Richard Stanley, Catalania, and Haskell

2013-09-15

Richard Stanley, Captain of Counting

I recently received an email about a math conference in honor of Richard Stanley’s 70th birthday. For those of you who don’t know, Stanley is an expert in combinatorics and author of the two volume magnum opus Enumerative Combinatorics which (among a bunch of other very interesting math) champions the idea of the combinatorial proof—a way of proving a combinatorial identity by showing that both sides of the equation are in different fact ways of counting the same thing.

Stanley’s Enumerative Combinatorics also goes into great detail about the Catalan Numbers, a sequence of numbers that arises in tree enumeration problems. In fact, Stanley’s interest in these numbers—which he dubs ‘‘Catalan disease’’ or ‘‘Catalania’’—goes so far that he offers 66 combinatorial interpretations of them in EC vol. 2 and dozens more in an addendum published online. See the OEIS page for more.

Catalania, meet Haskell

In the interest of learning more Haskell, I decided to take some inspiration and play with Catalan numbers in that decidedly mathematical programming language.
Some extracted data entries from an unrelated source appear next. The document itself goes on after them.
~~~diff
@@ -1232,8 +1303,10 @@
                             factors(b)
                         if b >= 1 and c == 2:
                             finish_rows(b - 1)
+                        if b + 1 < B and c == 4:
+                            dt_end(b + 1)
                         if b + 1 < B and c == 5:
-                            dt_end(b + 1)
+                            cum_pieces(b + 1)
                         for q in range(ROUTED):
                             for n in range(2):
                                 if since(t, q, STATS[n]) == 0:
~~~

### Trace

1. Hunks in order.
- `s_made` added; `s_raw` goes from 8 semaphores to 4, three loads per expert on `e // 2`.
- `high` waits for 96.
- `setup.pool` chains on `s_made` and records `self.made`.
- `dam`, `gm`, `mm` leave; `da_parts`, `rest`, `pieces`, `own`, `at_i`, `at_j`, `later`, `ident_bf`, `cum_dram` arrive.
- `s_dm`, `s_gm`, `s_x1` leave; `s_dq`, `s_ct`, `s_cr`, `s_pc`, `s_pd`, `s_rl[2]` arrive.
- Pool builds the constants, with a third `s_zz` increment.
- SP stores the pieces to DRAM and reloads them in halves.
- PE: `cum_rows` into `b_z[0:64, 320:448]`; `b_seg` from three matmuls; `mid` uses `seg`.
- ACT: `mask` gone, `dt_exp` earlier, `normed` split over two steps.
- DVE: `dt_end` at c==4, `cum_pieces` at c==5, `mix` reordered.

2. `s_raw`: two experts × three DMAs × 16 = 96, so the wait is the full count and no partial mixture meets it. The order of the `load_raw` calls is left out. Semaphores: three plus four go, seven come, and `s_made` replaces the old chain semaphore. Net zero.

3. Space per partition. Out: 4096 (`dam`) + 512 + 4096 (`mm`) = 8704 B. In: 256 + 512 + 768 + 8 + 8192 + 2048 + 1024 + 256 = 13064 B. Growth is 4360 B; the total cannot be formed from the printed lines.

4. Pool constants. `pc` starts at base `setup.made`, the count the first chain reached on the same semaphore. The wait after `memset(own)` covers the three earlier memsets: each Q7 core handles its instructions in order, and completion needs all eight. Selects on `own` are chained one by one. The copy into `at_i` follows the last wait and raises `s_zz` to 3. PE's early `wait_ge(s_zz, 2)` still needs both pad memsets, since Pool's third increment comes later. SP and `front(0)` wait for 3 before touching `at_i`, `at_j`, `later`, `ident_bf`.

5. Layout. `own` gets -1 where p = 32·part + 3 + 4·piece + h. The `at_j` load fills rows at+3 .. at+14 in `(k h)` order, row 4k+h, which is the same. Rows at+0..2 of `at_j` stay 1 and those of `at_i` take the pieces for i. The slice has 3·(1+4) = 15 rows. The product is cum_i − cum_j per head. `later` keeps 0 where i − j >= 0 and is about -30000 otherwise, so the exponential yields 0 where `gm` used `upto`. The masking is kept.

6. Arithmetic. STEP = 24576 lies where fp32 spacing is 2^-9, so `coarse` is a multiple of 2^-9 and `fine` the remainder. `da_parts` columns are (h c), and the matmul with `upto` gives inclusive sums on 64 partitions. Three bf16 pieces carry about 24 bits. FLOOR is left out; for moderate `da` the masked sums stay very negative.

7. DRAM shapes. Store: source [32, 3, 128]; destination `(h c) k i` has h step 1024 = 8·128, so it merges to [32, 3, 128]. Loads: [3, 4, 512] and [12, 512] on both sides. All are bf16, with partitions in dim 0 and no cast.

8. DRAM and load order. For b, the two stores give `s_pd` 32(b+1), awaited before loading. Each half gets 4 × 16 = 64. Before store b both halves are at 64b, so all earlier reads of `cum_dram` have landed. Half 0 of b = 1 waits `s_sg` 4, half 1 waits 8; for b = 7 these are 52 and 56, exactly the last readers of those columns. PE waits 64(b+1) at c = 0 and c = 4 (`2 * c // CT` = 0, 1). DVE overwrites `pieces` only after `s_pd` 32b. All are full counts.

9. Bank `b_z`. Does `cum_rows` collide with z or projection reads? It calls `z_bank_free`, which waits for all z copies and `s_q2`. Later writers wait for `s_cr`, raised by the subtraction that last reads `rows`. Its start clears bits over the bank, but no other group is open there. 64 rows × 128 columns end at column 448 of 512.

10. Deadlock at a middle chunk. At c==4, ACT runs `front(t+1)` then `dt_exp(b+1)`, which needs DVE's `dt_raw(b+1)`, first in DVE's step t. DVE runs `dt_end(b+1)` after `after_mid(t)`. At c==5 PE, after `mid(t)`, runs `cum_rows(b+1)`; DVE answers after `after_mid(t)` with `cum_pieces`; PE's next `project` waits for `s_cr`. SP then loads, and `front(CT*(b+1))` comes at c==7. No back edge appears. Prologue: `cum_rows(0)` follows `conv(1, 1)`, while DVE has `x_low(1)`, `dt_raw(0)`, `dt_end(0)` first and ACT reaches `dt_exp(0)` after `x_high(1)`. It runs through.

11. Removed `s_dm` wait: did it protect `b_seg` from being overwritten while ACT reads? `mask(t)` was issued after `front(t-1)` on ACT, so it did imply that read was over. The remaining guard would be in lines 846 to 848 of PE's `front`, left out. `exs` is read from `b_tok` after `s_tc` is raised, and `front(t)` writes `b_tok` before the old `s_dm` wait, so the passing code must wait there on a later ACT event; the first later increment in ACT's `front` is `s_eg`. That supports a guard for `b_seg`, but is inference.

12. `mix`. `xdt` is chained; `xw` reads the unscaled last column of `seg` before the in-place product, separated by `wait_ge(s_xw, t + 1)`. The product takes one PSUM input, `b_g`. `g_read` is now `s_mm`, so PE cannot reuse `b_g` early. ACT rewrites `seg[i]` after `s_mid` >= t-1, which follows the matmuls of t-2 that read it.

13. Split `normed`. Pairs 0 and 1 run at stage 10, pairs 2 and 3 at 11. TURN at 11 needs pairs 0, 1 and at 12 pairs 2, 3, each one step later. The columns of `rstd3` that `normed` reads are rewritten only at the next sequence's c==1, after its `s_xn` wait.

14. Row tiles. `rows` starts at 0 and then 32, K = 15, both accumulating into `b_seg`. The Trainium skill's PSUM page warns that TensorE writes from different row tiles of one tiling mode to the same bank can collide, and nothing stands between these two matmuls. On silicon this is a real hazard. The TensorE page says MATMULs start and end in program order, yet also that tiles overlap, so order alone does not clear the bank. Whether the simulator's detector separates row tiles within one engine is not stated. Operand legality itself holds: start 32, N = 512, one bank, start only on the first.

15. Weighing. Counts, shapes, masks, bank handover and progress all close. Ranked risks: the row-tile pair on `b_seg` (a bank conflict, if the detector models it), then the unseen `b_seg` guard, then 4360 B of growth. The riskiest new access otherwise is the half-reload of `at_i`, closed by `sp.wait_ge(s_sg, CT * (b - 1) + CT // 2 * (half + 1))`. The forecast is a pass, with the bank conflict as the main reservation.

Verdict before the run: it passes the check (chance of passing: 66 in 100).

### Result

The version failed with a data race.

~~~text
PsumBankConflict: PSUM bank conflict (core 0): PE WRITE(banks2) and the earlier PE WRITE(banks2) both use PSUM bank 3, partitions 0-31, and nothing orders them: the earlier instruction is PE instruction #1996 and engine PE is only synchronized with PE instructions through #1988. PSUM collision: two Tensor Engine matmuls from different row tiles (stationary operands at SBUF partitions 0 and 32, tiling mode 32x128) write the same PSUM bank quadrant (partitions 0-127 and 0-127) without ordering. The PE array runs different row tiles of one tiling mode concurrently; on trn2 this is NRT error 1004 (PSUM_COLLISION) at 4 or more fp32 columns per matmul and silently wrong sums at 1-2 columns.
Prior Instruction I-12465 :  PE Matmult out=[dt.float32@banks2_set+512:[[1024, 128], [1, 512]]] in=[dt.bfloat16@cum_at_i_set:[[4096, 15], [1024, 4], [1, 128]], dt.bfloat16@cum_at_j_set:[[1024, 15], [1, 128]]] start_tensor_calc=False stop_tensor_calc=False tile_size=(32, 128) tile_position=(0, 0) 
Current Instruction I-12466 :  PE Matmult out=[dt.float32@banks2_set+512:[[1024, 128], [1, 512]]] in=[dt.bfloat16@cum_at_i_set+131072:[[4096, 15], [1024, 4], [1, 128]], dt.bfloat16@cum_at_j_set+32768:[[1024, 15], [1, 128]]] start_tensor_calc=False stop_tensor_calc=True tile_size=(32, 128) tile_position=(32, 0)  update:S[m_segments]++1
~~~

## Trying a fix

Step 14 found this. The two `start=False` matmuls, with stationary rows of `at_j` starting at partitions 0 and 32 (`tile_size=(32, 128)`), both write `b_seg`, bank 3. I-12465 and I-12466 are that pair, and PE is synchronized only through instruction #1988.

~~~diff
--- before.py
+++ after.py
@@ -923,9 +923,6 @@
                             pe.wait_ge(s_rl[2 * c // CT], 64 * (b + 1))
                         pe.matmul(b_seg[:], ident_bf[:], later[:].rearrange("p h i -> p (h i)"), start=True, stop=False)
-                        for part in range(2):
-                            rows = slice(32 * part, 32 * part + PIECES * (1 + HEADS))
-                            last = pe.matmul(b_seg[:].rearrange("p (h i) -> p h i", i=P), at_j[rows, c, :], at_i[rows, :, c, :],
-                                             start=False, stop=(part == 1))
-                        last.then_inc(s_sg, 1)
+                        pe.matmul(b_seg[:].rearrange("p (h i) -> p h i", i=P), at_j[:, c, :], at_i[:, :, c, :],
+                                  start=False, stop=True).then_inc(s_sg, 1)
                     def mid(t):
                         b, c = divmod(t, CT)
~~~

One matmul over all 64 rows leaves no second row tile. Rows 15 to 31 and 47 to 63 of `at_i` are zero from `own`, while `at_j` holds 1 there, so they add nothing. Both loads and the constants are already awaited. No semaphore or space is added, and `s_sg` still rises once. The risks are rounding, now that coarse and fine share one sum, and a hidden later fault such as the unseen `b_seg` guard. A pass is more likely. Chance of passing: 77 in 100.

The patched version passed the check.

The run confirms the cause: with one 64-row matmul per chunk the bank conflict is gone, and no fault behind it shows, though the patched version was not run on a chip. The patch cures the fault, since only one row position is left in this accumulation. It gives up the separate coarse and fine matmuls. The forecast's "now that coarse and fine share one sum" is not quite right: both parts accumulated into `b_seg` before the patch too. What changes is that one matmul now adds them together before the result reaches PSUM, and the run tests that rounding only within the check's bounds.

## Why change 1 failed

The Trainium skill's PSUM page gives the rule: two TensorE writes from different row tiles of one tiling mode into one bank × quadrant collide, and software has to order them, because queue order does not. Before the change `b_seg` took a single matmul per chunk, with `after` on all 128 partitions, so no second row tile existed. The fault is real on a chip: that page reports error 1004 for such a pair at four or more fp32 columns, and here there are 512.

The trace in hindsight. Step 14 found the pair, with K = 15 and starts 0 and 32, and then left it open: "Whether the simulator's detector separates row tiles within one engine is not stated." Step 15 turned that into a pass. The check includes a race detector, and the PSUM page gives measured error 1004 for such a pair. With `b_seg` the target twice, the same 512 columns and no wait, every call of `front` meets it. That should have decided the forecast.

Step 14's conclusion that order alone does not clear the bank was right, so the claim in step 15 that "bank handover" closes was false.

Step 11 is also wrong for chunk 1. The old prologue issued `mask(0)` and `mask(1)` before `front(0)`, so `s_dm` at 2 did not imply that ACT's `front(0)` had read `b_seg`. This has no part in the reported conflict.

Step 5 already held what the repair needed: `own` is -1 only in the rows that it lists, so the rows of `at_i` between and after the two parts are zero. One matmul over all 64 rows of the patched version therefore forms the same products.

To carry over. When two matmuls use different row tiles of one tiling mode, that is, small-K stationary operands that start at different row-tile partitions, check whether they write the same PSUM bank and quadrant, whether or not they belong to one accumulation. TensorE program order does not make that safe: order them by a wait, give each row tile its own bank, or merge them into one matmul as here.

To start off with, I have some helpful imports and auxiliary functions:

import Test.QuickCheck (quickCheck)

-- helpers
binom :: Integer -> Integer -> Integer
binom n k = product [k + 1..n] `div` product [1..n - k]

factorial :: Integer -> Integer
factorial = product . enumFromTo 2

pairs :: [a] -> [(a, a)]
pairs xs = [(x, y) | x <- xs, y <- xs]

The QuickCheck import will be important later.
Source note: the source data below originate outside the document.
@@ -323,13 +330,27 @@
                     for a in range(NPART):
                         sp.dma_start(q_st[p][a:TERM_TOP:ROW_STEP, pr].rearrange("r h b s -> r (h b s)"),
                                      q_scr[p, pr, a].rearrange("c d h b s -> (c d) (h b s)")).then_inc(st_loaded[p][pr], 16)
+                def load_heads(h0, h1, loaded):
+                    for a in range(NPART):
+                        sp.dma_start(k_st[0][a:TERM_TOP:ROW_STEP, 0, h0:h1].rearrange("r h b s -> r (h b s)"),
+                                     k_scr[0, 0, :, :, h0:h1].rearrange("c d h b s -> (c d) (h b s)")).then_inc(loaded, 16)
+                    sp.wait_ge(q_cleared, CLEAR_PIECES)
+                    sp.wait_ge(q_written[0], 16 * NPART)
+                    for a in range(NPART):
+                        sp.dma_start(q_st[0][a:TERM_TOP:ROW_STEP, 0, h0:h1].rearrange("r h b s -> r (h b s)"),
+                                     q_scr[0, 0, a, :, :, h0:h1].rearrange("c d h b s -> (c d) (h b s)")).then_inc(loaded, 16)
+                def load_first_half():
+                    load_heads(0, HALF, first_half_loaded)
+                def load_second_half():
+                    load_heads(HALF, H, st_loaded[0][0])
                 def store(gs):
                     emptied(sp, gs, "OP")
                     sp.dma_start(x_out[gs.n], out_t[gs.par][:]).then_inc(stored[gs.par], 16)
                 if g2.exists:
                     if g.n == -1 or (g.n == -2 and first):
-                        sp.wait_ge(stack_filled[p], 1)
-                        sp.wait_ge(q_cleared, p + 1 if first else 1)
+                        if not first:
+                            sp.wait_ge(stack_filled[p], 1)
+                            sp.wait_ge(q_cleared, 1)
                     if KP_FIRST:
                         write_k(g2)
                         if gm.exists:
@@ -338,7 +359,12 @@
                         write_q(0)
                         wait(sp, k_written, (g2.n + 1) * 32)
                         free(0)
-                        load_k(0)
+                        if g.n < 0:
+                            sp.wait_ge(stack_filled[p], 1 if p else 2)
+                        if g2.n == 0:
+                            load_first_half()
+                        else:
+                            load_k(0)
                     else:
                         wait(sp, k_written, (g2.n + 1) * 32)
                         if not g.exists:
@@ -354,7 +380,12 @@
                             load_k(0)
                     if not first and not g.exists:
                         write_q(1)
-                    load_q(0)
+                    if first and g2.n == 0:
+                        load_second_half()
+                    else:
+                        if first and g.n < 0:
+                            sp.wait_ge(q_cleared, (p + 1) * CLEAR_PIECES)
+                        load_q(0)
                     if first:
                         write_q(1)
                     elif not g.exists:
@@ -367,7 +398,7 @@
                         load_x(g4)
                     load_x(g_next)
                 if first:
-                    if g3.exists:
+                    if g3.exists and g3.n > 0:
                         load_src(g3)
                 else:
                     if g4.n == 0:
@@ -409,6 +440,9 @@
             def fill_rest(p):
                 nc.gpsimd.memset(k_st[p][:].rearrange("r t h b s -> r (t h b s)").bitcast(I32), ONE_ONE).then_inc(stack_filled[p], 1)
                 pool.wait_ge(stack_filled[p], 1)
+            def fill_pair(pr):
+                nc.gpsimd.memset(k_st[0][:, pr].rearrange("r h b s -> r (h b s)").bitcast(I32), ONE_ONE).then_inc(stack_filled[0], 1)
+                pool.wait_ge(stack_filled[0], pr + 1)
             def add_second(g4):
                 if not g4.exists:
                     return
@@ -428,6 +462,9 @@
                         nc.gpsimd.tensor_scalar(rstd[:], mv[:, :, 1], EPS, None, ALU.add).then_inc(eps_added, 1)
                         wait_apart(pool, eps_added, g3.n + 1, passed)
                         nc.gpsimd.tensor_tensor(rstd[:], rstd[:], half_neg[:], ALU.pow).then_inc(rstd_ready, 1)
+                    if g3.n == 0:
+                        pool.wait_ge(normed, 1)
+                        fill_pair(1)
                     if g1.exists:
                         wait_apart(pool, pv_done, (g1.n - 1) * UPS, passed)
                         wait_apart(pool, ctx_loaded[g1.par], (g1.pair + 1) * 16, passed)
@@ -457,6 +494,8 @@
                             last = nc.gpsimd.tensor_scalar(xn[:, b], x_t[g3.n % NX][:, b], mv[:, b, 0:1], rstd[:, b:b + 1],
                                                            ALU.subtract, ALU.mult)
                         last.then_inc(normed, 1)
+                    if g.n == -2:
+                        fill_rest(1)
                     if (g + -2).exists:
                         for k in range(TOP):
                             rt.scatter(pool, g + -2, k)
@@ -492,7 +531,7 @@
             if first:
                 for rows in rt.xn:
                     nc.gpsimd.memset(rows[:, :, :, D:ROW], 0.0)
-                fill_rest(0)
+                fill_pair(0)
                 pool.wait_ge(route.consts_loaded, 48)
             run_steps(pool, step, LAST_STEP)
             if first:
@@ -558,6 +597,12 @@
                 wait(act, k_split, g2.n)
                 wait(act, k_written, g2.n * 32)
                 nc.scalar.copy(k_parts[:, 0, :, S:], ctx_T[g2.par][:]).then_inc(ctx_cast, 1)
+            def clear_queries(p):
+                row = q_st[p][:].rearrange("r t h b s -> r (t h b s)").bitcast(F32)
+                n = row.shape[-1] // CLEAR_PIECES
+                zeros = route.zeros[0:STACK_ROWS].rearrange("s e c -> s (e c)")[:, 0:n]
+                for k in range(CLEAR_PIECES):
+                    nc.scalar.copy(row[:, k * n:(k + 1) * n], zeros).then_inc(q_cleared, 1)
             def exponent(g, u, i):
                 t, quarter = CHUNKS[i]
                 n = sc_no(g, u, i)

Next, with the help of Rosetta Code and Wikipedia, I have the following Catalan Number definitions:

-- Catalan definitions
cat0 :: [Integer]
cat0 = map (\n -> product [n + 2..2 * n] `div` product [2..n]) [0..]

cat1 :: [Integer]
cat1 = 1 : map c [1..]
  where c n = sum $ zipWith (*) (reverse (take n cat1)) cat1

cat2 :: [Integer]
cat2 = scanl (\c n -> c * 2 * (2 * n - 1) `div` (n + 1)) 1 [1..]

cat3 :: [Integer]
cat3 = map c [0..] where
  c n | n <= 0    = 1
      | otherwise = binom (2 * n) n - binom (2 * n) (n + 1)

cat4 :: [Integer]
cat4 = map c [0..]
  where c n = sum (map (\k -> binom n k ^2) [0..n]) `div` (n + 1)

cat5 :: [Integer]
cat5 = map (\n -> binom (2 * n) n `div` (n + 1)) [0..]

cat6 :: [Integer]
cat6 = map c [0..]
  where c n = factorial (2 * n) `div` (factorial (n + 1) * factorial n)

Finally, we’d like to show (or at least, verify for a certain number of test cases) that these varying definitions all describe the same thing; to do that, I decided to use a bit of QuickCheck’s magic to test various items from these lists for equality:

-- Check that these look the same
prop_equal :: Int -> Bool
prop_equal n = all p $ pairs cats
  where
    cats = [cat0, cat1, cat2, cat3, cat4, cat5, cat6]
    p (xs, ys) = xs !! n' == ys !! n'
    n' = n `mod` 1000

main :: IO ()
main = quickCheck prop_equal

This isn’t perhaps the most elegant check—note that I restrict the integers tested to \( \lbrace 0, 1, \ldots, 999 \rbrace = \phantom{ }^\mathbb{Z} /_{1000 \mathbb{Z}} \) to make sure that indices are nonnegative and we don’t overtax my poor laptop’s CPU. Of course, I’m open to criticism from any Haskell/QuickCheck gurus who’d like to help me tighten up my code. Feel free to download the code.

To Be Continued

That was fun; programming in Haskell almost always is, for me, and I’m by no means an expert. However, it leaves a little to be desired. The program above at best demonstrates that the various infinite lists agree at several (pseudo-)randomly chosen indices. I suppose that taking this to the next level would involve some sort of automatic theorem proving assistant—Agda comes to mind, due to its relationship with Haskell. That being said, using something like Agda will at best give me algebraic proofs that \( cat_i = cat_j \) by exploiting various mathematical properties of the definitions of two lists. I highly doubt that it would be able to produce a combinatorial proof that two descriptions of the Catalan numbers are the same, though I’d be very happy to be proven wrong.